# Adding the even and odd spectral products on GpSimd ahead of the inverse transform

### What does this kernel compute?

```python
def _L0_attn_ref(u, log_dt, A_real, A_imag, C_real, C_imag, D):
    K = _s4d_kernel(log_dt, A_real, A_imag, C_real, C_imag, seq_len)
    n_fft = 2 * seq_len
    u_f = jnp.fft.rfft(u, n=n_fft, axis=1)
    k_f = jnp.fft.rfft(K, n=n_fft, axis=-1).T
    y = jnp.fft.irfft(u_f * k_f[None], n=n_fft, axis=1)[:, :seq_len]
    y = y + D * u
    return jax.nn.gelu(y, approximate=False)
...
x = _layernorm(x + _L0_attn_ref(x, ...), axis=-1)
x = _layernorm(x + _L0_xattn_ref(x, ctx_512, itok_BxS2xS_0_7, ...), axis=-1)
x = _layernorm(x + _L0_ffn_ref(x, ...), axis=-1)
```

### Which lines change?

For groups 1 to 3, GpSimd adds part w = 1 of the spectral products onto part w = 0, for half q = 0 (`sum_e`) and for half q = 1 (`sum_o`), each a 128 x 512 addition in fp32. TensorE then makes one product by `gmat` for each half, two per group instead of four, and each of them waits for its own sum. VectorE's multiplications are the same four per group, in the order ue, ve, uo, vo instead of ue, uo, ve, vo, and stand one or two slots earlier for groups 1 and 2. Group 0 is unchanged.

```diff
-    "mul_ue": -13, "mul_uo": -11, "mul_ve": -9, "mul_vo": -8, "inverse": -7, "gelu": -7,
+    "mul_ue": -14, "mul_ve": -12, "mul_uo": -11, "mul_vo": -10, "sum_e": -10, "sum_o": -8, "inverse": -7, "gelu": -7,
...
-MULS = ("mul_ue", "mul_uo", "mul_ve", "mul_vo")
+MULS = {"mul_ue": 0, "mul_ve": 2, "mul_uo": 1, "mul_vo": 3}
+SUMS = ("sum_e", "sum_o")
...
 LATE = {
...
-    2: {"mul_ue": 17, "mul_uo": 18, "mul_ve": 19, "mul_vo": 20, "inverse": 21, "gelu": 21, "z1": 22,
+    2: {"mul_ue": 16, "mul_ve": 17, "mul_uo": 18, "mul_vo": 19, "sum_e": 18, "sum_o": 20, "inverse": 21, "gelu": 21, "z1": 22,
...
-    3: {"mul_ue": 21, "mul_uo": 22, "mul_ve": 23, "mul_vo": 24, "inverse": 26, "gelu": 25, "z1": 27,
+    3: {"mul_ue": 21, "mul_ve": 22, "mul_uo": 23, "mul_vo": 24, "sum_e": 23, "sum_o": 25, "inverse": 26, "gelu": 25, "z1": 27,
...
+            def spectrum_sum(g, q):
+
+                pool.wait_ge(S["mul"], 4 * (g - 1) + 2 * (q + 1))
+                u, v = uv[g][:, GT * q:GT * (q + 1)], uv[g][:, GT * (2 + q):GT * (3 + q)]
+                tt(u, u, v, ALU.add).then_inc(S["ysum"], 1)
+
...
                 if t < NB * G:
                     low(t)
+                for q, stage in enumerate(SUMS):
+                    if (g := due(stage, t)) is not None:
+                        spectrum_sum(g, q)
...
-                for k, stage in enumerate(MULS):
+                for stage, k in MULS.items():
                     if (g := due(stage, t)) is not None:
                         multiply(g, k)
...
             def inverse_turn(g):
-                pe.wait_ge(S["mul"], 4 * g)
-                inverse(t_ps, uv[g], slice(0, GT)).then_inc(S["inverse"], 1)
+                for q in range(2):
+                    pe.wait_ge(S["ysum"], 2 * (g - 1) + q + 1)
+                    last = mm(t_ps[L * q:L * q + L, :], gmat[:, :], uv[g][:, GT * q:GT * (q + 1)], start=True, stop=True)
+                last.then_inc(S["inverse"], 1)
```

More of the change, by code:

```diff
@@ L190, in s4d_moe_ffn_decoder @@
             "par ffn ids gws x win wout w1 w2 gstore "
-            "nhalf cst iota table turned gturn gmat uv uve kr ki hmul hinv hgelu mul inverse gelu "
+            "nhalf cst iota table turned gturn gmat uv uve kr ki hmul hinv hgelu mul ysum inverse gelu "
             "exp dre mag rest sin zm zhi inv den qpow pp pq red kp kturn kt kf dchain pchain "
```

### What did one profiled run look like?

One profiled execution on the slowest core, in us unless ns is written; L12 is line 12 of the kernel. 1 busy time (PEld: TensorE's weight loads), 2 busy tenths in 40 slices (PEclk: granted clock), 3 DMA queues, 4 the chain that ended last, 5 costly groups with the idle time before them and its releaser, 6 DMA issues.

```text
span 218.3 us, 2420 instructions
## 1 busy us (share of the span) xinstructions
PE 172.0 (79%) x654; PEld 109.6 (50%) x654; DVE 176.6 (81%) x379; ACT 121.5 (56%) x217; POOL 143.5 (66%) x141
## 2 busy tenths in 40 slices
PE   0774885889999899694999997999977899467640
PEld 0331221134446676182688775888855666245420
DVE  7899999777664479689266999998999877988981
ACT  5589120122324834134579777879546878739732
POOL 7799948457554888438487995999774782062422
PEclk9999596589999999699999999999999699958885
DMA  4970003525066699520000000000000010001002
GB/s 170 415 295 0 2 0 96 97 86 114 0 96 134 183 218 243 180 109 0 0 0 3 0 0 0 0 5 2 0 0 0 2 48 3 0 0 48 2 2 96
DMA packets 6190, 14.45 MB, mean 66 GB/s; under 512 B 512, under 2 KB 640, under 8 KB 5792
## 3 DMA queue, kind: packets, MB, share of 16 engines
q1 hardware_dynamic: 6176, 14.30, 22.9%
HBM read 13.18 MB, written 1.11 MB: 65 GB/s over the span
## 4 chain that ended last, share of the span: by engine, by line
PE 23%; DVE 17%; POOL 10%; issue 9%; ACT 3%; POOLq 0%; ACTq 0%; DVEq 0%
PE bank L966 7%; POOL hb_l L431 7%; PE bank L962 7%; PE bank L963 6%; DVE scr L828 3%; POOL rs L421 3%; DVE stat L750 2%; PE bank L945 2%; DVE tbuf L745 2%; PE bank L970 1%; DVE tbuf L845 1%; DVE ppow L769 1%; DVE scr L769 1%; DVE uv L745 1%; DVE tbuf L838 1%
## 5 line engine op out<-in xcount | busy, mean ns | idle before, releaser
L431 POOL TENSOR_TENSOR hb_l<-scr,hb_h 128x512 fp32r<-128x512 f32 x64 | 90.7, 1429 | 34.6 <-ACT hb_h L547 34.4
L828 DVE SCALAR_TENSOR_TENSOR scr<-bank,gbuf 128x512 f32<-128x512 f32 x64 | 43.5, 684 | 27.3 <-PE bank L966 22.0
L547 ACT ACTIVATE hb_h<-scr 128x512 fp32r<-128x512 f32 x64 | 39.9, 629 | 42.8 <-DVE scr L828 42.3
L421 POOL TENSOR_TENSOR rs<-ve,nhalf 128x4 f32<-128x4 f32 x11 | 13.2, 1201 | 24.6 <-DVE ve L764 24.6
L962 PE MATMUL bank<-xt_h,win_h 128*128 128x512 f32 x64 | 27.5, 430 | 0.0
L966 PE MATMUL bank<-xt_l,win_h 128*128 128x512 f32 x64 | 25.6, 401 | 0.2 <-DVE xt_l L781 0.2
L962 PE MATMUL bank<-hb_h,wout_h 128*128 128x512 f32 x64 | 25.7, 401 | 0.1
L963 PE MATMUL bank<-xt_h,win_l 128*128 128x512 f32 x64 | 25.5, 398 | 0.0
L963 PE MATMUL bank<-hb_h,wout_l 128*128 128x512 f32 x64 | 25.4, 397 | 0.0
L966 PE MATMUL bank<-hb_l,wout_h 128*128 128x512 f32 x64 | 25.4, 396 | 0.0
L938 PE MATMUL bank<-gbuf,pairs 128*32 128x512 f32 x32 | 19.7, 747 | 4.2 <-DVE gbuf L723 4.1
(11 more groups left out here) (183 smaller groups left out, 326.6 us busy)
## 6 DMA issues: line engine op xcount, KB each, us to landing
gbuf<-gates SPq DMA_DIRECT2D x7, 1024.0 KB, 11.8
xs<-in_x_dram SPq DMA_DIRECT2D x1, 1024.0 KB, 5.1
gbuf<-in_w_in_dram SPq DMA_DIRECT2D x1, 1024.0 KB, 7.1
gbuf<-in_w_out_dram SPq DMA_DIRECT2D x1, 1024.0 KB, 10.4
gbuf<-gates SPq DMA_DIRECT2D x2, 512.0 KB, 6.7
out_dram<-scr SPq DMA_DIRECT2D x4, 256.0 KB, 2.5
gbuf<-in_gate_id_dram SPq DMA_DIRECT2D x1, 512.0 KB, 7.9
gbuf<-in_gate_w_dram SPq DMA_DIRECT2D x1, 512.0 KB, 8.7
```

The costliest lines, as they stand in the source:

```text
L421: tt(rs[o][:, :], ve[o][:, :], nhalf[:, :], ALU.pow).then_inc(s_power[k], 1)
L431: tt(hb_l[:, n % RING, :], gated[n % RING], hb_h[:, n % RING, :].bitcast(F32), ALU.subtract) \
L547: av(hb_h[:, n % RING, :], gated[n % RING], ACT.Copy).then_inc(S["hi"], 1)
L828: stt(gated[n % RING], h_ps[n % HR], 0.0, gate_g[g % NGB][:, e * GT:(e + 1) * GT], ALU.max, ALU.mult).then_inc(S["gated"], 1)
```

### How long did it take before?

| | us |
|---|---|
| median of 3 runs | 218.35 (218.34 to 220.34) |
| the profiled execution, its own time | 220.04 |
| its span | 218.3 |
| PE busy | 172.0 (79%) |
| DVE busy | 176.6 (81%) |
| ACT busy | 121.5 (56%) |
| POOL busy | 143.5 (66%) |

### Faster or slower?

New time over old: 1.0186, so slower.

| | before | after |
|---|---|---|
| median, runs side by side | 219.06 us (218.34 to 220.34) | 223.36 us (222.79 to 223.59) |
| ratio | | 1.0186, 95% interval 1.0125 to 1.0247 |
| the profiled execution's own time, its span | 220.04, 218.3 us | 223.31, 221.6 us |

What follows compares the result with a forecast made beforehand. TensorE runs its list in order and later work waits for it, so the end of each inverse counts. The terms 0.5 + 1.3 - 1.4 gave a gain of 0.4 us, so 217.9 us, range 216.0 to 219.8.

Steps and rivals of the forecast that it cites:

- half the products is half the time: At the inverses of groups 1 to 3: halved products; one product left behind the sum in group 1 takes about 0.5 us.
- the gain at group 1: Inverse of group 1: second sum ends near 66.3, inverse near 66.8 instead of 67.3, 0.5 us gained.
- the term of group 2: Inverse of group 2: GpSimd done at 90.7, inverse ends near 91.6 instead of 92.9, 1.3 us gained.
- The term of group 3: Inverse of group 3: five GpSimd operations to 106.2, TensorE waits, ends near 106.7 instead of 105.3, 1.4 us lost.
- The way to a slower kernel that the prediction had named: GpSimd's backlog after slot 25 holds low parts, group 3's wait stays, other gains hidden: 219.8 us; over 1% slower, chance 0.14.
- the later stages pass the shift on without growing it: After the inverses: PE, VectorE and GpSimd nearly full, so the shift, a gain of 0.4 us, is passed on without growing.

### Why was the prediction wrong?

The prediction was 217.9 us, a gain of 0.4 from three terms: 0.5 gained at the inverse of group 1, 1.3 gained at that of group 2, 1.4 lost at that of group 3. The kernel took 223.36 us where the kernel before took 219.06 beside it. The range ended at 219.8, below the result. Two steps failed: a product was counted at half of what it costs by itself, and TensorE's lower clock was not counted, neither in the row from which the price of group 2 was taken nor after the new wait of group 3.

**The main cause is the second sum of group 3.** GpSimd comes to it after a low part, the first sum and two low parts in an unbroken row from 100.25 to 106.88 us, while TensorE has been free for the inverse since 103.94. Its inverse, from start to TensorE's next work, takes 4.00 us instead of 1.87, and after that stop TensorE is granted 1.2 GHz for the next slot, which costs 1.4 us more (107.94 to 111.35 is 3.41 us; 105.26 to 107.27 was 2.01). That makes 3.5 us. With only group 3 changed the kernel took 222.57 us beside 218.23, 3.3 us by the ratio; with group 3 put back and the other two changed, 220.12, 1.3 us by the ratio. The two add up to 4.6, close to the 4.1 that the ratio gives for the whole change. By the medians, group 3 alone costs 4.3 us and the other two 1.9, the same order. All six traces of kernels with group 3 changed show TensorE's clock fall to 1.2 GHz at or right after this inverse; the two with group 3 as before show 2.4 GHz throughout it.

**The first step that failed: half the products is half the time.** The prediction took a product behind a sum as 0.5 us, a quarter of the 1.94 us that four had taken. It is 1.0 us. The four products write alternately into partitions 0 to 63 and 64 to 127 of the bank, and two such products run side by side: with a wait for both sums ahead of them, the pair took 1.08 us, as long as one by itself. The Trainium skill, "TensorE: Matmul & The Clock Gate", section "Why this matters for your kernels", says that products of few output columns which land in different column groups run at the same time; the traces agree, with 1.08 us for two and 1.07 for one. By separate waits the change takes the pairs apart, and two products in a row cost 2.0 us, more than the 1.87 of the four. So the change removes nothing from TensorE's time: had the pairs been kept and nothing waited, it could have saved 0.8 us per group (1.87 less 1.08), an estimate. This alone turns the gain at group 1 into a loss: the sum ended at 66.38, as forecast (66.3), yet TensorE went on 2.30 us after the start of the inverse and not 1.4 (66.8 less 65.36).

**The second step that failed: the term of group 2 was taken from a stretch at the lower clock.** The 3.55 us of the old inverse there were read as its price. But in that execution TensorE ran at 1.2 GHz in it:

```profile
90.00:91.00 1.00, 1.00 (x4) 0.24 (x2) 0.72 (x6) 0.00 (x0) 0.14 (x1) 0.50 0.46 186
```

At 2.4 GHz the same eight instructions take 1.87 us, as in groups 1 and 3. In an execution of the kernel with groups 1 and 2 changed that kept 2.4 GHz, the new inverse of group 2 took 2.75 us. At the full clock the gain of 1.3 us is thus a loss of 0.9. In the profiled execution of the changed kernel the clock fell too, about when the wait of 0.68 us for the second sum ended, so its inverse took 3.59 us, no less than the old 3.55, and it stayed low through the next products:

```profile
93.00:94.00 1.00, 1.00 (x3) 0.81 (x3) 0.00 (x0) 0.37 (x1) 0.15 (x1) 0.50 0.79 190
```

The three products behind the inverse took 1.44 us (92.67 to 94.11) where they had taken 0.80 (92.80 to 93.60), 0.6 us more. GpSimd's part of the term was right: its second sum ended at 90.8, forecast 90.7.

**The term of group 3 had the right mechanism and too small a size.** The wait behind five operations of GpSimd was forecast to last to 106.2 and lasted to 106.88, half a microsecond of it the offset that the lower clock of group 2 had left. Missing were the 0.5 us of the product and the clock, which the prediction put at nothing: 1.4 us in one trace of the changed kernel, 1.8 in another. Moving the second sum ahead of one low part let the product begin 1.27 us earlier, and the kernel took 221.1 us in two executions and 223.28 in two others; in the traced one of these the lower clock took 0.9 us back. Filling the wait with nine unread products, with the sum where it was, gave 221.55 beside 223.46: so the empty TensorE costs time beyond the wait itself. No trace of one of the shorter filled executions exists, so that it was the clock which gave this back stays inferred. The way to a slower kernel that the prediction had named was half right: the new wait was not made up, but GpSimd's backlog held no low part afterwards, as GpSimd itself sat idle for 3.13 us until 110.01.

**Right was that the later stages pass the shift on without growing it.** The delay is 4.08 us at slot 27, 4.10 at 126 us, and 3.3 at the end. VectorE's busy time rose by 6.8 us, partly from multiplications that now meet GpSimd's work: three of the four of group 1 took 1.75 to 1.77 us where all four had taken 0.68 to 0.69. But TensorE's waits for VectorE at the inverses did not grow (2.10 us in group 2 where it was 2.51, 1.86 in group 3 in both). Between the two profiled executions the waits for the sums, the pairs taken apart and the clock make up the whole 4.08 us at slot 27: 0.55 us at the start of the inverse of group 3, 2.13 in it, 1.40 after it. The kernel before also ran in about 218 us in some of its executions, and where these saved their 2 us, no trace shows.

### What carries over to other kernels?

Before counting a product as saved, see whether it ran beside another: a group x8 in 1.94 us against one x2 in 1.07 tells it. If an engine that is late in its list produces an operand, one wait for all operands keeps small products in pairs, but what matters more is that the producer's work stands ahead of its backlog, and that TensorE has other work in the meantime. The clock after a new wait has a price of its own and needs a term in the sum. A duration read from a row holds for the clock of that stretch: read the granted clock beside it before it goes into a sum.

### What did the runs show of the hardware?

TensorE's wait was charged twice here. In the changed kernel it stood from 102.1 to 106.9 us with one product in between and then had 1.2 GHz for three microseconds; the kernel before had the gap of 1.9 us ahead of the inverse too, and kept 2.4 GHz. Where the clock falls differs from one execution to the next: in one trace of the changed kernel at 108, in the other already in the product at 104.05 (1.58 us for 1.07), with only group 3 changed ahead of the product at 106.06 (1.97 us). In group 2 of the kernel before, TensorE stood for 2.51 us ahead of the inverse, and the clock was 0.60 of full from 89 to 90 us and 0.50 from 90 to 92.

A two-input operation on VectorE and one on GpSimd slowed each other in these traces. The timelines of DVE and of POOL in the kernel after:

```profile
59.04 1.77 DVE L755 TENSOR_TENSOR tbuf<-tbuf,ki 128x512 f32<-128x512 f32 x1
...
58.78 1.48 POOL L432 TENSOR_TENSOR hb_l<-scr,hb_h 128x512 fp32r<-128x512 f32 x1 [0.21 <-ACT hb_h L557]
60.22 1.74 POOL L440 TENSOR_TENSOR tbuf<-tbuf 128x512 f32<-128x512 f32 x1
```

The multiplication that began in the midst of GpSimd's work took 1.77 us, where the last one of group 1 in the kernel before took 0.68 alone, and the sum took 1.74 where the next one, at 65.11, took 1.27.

___

* _Work instruction_: An exact copy of the lines above, from the one containing "- The way to" down to the one containing "- the later" and including both, is the whole answer; retype it and nothing else.

* _Result for this exercise_:
- The way to a slower kernel that the prediction had named: GpSimd's backlog after slot 25 holds low parts, group 3's wait stays, other gains hidden: 219.8 us; over 1% slower, chance 0.14.
- the later stages pass the shift on without growing it: After the inverses: PE, VectorE and GpSimd nearly full, so the shift, a gain of 0.4 us, is passed on without growing.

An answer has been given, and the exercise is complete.